🤖 AI Summary
This study addresses widespread compliance issues in GitHub Actions workflows, such as excessive permissions and weak secret management. It proposes the first documentation-driven compliance checking framework, which derives a 30-item checklist from official documentation and implements a hybrid auditing pipeline combining large language models (LLMs) with expert oversight. The authors automatically evaluate 95 real-world Java workflows using four open-source LLMs, employ GPT-5 as a conflict arbitrator, and integrate manual review into a multi-tiered validation system. Experimental results reveal an overall compliance rate of only 28%, with permission control as low as 4%. The proposed approach reduces manual verification effort by 81% while achieving 87% agreement with expert judgments, significantly enhancing audit efficiency and reproducibility.
📝 Abstract
GitHub Actions (GHA) CI workflows are critical infrastructure, but current tooling offers only syntactic or heuristic checks and does not enforce documented best practices for security, maintainability, or performance.
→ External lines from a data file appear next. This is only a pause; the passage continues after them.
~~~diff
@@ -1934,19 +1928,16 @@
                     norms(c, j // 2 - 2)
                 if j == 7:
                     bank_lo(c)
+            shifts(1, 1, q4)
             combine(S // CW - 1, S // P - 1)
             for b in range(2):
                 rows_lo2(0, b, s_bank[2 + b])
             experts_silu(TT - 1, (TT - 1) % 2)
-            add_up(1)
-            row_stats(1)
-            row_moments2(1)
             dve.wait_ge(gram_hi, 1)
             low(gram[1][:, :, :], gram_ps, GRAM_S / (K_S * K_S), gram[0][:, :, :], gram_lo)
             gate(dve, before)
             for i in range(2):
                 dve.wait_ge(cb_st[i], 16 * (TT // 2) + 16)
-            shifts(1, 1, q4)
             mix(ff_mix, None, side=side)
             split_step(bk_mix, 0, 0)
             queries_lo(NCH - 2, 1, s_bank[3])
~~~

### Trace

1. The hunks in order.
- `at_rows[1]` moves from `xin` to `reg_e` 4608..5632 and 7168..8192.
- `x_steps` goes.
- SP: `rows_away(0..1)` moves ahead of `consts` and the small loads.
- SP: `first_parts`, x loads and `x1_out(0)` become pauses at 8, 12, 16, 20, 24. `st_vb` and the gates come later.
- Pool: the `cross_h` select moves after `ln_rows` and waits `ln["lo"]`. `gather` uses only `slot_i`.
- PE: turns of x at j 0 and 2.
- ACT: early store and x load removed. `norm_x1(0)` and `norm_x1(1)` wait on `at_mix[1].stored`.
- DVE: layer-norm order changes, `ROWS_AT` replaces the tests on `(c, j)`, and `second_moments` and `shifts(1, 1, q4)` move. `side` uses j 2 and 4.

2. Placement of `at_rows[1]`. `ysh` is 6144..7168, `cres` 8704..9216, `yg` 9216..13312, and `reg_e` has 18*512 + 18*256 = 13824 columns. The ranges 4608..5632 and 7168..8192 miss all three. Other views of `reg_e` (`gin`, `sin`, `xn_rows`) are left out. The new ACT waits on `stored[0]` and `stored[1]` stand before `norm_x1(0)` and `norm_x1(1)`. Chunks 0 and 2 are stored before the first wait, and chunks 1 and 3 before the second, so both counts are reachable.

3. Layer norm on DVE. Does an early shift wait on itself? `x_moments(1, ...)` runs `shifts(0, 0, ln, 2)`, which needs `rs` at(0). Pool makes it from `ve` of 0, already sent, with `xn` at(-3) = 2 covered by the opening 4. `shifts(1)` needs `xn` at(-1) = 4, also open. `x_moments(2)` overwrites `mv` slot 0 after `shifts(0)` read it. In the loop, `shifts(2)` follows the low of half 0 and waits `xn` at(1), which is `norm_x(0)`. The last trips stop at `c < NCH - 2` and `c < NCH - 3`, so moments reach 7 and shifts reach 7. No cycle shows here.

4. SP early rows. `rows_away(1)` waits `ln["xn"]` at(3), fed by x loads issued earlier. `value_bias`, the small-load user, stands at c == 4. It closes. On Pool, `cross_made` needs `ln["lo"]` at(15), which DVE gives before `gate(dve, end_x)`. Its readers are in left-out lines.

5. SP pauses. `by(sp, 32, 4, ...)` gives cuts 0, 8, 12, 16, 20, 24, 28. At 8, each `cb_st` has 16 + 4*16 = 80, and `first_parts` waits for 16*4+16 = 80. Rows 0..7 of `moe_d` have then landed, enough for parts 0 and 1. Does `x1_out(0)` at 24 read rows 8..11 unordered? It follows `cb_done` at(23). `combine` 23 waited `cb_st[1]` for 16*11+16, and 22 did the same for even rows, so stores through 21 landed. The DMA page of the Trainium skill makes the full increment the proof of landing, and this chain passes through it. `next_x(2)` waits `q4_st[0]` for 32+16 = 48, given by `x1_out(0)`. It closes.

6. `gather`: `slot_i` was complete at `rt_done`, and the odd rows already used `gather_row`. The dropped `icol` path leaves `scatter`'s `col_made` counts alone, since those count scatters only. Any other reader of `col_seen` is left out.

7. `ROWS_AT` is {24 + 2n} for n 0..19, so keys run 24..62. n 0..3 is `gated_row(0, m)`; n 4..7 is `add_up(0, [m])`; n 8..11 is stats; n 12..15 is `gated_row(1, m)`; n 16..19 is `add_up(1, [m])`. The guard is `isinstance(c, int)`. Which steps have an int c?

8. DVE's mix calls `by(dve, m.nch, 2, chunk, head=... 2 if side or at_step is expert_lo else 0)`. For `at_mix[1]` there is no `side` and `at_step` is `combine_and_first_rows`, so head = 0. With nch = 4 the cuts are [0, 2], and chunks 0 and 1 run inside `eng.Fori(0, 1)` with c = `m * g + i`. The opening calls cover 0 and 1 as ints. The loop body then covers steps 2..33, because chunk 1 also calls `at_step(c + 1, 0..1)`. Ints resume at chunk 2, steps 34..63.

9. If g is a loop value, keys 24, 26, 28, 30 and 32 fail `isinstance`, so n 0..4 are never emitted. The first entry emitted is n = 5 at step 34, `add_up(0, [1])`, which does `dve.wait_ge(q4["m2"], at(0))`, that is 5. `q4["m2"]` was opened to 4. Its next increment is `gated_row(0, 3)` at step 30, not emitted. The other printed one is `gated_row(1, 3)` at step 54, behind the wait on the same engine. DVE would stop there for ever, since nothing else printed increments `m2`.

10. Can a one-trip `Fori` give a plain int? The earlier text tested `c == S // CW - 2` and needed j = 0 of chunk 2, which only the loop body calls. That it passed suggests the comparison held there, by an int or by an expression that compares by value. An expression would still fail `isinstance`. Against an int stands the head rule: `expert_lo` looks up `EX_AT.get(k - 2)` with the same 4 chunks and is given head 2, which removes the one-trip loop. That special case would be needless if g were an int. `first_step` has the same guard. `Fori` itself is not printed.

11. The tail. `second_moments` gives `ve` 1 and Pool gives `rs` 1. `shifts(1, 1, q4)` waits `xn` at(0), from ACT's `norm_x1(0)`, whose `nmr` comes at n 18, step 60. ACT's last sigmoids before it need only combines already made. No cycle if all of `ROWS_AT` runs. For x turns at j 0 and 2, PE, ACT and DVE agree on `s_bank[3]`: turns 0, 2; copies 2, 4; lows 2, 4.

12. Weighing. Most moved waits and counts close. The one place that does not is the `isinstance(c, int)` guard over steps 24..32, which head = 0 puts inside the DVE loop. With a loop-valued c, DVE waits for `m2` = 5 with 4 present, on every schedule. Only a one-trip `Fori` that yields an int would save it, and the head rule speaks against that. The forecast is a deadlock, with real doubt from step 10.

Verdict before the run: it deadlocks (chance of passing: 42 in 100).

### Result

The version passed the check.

Consequently, issues like over-privileged permissions, weak secrets management, and missing failure notifications remain undetected in real-world pipelines. This paper proposes a novel, documentation-grounded GHA compliance checklist with 30 criteria spanning four workflow sections and eight themes, and assesses Large Language Models (LLMs) for scalable compliance auditing. On 95 real-world Java workflows (2,850 assessments) using four open-weight LLMs, we find only fair agreement (Fleiss' kappa = 0.28), with systematic disagreement on structural reasoning and security-sensitive judgments. To address this, we introduce a multi-tier adjudication framework in which GPT 5 resolves model conflicts before targeted manual review, reducing verification effort by 81% while retaining 87% agreement with expert judgment. At scale, it reveals major compliance gaps: overall compliance is 28%, dropping to 4% for permission controls; Security (26%) lags far behind Clarity (68%). Our results show that LLMs enable scalable compliance measurement but cannot replace experts, highlighting the need for hybrid human-AI auditing and providing empirical benchmarks and guidance for defensible GHA workflow audits.